Search code examples
pythonnumpymatrixeuclidean-distanceadjacency-matrix

Adjacency Matrix from Numpy array using Euclidean Distance


Can someone help me please on how to generate a weighted adjacency matrix from a numpy array based on euclidean distance between all rows, i.e 0 and 1, 0 and 2,.. 1 and 2,...?

Given the following example with an input matrix(5, 4):

matrix = [[2,10,9,6],
          [5,1,4,7],
          [3,2,1,0], 
          [10, 20, 1, 4], 
          [17, 3, 5, 18]]

I would like to obtain a weighted adjacency matrix (5,5) containing the most minimal distance between nodes, i.e,

if dist(row0, row1)= 10,77 and dist(row0, row2)= 12,84, 

--> the output matrix will take the first distance as a column value. 

I have already solved the first part for the generation of the adjacency matrix with the following code :

from scipy.spatial.distance import cdist
dist = cdist( matrix, matrix, metric='euclidean')

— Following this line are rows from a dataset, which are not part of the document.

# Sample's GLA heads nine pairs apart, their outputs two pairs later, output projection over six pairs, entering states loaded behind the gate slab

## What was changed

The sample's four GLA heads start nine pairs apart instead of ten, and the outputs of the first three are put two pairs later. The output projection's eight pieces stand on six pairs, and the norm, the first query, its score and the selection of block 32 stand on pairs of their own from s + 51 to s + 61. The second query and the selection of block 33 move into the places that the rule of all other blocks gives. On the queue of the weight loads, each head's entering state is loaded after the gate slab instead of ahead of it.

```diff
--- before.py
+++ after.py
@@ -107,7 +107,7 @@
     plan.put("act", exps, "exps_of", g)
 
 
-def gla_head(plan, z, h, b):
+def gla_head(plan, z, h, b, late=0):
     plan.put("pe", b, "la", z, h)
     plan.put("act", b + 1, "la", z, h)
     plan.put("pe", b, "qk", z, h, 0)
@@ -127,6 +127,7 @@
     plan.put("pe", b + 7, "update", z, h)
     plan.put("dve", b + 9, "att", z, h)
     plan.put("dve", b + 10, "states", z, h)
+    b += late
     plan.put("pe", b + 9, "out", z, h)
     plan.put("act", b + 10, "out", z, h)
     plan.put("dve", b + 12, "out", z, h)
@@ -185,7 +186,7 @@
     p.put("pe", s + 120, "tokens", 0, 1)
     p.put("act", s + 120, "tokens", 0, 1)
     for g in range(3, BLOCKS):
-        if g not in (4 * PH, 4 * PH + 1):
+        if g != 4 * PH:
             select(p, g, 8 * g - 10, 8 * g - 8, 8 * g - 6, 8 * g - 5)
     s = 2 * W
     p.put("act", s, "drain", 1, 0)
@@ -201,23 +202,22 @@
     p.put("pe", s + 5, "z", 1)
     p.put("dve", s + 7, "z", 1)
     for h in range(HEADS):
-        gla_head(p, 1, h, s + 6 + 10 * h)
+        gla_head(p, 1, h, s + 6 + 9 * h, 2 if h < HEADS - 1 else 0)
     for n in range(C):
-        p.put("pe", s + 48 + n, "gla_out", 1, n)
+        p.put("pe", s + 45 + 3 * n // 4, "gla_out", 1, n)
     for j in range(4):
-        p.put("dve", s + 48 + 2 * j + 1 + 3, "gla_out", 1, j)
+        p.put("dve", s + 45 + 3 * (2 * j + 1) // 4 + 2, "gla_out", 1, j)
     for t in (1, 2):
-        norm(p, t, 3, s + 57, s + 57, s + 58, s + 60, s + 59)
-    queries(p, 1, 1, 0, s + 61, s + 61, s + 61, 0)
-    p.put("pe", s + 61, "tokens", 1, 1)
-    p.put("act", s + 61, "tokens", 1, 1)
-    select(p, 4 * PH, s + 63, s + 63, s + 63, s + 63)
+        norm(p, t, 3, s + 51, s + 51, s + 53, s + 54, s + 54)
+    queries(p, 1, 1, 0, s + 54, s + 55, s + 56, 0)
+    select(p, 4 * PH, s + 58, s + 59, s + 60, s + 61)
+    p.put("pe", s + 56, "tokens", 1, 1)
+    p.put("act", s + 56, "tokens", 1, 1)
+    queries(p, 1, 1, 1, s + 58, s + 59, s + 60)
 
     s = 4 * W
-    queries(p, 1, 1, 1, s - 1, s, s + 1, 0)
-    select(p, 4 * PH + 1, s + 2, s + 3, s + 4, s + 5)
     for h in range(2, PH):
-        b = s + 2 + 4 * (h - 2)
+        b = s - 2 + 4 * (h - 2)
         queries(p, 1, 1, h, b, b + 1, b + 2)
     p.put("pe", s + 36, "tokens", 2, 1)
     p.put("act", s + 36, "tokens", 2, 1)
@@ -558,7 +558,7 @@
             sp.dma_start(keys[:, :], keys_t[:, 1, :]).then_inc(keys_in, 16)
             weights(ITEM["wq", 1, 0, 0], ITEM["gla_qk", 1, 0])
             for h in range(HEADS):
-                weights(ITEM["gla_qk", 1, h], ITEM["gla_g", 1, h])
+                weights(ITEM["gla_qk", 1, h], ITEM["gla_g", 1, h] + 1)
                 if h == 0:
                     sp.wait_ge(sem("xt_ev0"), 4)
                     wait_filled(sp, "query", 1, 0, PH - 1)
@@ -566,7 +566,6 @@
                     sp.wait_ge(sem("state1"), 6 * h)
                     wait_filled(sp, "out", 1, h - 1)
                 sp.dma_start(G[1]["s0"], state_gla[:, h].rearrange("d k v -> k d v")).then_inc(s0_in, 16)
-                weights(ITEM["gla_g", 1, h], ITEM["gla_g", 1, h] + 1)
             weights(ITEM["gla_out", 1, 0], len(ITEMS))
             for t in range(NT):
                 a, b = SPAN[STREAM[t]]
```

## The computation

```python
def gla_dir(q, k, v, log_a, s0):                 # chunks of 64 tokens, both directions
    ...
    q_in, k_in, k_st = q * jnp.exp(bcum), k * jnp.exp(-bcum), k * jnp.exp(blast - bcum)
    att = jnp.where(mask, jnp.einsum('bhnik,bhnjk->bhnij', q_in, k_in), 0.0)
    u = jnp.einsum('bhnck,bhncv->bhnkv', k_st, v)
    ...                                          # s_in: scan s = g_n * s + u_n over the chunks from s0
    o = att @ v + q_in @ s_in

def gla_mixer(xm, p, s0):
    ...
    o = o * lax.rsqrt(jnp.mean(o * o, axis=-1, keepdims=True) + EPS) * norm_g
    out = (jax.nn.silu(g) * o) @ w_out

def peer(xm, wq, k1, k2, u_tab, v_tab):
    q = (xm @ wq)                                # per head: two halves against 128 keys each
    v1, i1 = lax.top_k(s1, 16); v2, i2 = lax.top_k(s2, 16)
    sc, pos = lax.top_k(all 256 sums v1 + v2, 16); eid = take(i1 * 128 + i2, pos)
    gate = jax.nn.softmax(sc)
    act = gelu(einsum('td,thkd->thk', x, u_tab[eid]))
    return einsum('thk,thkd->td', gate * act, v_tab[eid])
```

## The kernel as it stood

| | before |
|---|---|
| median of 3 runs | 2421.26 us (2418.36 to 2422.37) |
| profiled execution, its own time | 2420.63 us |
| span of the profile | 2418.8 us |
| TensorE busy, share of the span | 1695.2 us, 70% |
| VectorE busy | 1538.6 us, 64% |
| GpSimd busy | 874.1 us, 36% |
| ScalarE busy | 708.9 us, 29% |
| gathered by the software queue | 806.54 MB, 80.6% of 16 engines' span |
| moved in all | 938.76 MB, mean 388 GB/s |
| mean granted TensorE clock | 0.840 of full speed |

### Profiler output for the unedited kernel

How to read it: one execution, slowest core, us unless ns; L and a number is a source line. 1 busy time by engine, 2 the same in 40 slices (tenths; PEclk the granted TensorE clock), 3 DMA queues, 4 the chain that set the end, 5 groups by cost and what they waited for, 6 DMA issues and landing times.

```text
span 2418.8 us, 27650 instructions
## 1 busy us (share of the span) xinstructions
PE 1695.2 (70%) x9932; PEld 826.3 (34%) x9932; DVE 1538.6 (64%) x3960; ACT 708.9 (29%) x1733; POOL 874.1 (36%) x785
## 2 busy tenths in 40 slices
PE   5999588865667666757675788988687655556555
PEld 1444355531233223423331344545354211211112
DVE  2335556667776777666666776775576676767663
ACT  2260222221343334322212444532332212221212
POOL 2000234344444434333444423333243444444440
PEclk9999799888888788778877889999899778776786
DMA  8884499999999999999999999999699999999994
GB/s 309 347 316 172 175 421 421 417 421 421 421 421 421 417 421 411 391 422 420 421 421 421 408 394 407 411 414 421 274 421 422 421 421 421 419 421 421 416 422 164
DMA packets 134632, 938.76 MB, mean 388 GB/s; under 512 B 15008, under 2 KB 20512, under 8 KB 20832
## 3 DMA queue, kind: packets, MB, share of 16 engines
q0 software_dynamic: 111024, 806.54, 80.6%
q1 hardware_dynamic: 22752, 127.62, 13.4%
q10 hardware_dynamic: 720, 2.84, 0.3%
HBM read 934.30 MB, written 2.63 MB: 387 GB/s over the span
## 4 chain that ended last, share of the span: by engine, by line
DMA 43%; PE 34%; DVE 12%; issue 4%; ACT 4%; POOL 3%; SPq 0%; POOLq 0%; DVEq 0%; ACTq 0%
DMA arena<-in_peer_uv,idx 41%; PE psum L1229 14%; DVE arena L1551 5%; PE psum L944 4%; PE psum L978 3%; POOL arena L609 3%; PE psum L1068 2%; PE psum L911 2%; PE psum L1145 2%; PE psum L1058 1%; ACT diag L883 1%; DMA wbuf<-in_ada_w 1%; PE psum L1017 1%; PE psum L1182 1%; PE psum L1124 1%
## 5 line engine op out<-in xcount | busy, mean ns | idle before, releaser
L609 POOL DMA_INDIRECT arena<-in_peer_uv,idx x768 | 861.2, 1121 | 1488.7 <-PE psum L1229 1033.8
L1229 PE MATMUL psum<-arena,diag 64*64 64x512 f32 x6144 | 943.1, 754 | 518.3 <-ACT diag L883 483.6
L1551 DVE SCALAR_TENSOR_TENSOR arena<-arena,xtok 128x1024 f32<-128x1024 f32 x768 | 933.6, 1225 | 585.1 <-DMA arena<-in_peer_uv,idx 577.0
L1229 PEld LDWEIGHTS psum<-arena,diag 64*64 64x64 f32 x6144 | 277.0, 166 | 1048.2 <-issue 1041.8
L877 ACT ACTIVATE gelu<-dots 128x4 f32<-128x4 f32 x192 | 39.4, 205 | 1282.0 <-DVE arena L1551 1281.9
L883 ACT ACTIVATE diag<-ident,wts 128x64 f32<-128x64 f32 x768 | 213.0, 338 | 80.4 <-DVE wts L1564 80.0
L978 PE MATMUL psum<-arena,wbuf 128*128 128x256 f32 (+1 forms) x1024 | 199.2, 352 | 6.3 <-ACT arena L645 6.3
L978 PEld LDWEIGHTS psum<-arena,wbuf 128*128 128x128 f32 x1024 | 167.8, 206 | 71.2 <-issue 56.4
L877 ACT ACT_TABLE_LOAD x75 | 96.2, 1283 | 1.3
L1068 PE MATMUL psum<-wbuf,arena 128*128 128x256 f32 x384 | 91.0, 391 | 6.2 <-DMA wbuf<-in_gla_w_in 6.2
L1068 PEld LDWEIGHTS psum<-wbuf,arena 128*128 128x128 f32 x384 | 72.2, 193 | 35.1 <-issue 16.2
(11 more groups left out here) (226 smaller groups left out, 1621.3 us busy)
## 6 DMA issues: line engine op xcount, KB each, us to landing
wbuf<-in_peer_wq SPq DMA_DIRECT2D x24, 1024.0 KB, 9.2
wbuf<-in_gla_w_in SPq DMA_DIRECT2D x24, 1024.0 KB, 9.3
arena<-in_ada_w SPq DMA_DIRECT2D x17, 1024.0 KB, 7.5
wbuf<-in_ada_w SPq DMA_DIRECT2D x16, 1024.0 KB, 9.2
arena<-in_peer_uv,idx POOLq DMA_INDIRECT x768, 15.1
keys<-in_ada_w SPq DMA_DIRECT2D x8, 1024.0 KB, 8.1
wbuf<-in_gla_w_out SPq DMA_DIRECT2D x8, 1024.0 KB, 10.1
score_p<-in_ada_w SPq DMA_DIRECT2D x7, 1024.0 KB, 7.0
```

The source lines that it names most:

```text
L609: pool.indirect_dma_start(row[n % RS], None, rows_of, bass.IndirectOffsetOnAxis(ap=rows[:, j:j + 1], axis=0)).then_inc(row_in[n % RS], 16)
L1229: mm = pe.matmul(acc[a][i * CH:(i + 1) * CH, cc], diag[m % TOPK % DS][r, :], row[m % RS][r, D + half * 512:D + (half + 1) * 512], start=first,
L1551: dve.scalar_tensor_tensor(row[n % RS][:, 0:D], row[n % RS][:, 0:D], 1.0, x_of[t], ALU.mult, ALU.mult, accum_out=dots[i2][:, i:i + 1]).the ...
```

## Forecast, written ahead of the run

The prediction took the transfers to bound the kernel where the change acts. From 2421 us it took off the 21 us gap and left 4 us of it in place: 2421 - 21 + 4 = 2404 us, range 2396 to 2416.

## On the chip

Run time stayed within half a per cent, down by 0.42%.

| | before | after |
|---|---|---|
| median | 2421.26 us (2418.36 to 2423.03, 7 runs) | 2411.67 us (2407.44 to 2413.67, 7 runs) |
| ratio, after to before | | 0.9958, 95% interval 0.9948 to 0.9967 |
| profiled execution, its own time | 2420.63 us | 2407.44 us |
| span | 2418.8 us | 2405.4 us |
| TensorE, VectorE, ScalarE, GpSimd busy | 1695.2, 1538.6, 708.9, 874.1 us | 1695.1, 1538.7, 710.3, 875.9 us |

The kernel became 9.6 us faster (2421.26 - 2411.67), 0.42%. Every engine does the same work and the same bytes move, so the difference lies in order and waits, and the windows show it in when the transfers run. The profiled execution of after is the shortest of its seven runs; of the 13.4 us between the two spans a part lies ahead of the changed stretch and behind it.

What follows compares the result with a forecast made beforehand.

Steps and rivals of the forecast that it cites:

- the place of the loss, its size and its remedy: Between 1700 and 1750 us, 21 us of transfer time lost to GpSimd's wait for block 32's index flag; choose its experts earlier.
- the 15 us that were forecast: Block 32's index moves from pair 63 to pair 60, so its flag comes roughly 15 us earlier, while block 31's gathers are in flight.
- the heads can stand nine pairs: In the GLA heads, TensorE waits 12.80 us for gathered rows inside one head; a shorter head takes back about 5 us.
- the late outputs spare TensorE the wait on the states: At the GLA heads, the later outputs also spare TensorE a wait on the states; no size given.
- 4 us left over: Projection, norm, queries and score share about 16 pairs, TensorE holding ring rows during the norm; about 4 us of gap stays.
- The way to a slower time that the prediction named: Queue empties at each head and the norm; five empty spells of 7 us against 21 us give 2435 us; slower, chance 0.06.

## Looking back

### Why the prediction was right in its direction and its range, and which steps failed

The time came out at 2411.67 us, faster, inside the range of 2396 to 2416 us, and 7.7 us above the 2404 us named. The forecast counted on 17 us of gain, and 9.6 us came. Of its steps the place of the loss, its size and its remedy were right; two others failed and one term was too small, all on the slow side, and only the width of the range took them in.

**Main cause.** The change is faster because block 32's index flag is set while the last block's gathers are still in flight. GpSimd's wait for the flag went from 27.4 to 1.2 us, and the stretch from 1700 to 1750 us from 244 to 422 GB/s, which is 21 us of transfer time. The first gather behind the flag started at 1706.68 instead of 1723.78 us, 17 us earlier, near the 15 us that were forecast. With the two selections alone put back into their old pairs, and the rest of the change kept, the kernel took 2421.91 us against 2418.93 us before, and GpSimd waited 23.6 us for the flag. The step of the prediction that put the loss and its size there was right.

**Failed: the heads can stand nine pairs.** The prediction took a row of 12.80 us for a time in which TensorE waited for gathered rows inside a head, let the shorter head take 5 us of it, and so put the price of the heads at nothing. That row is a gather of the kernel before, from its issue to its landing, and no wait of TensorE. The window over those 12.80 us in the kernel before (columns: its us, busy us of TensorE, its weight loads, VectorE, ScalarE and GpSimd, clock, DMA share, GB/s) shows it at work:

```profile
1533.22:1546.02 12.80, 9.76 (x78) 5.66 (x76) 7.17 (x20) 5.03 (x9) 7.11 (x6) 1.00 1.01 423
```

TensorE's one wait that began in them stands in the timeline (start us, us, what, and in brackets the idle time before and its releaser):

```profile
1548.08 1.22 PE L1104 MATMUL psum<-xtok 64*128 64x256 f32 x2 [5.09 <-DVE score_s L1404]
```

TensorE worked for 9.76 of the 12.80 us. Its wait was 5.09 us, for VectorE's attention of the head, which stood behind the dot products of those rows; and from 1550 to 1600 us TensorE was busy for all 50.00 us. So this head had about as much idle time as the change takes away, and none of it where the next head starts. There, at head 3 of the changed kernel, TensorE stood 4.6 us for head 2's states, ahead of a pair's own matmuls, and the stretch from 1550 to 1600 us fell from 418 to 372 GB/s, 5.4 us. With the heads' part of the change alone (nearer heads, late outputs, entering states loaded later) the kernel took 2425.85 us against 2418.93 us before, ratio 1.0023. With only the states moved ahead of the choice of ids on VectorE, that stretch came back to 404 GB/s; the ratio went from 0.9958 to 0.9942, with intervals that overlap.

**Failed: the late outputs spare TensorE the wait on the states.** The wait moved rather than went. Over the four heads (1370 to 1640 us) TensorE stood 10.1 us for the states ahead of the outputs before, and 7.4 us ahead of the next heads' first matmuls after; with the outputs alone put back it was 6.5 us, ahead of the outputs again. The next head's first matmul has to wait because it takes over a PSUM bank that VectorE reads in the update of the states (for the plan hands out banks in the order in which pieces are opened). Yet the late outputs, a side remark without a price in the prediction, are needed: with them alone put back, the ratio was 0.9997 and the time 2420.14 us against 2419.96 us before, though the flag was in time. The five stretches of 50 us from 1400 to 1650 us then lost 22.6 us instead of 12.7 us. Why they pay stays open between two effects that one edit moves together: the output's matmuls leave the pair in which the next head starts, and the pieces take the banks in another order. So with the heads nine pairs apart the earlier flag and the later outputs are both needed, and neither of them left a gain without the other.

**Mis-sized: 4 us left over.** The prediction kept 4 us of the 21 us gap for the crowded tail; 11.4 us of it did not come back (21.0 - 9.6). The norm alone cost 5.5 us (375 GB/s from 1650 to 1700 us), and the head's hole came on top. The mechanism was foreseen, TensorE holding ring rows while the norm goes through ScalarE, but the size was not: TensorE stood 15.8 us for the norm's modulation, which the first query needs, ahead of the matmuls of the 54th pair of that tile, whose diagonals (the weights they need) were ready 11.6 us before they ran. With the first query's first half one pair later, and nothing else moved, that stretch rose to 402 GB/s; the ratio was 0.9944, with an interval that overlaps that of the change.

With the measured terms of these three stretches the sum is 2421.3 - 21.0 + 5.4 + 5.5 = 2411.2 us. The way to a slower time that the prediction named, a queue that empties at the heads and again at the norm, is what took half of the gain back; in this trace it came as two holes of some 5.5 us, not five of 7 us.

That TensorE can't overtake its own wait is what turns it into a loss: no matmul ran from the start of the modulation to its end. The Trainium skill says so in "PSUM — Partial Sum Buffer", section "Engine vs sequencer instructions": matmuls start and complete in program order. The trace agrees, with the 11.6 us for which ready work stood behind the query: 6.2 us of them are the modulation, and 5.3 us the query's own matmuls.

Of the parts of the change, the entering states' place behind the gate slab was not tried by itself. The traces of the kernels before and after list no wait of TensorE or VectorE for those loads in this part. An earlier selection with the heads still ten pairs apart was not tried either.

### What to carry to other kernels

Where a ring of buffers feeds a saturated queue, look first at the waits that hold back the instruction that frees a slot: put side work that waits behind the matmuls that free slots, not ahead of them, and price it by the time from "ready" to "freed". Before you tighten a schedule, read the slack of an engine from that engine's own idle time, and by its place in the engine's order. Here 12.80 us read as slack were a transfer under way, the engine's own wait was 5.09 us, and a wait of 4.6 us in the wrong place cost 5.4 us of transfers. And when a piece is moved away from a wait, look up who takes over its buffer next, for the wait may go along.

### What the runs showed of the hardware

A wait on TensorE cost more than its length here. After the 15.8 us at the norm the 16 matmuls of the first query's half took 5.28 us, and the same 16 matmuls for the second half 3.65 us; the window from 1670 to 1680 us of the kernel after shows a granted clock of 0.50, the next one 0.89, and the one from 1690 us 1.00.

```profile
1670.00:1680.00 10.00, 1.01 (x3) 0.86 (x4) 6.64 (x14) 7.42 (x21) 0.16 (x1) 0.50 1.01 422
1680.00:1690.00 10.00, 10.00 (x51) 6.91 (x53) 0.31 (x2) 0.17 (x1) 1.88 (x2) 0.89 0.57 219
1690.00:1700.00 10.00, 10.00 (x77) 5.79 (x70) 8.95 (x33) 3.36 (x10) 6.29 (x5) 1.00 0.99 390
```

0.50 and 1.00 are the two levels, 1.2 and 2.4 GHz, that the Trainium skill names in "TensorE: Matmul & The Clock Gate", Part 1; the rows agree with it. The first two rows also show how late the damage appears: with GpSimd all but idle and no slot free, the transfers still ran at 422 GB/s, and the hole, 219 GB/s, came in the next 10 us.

and I get the following result :

array([[ 0.        , 10.77032961, 12.84523258, 15.23154621, 20.83266666],
       [10.77032961,  0.        ,  7.93725393, 20.09975124, 16.43167673],
       [12.84523258,  7.93725393,  0.        , 19.72308292, 23.17326045],
       [15.23154621, 20.09975124, 19.72308292,  0.        , 23.4520788 ],
       [20.83266666, 16.43167673, 23.17326045, 23.4520788 ,  0.        ]])

But I don't know yet how to specify the number of neighbors for which we select for example 2 neighbors for each node. For example, we define the number of neighbors N = 2, then for each row, we choose only two neighbors with the two minimum distances and we get as a result :

[[ 0.        , 10.77032961, 12.84523258, 0, 0],
       [10.77032961,  0.        ,  7.93725393, 0, 0],
       [12.84523258,  7.93725393,  0.        , 0, 0],
       [15.23154621, 0, 19.72308292,  0.        , 0 ],
       [20.83266666, 16.43167673, 0, 0 ,  0.        ]]

Solution

  • You can use this cleaner solution to get the smallest n from a matrix. Try the following -

    The dist.argsort(1).argsort(1) creates a rank order (smallest is 0 and largest is 4) over axis=1 and the <= 2 decided the number of nsmallest values you need from the rank order. np.where filters it or replaces it with 0.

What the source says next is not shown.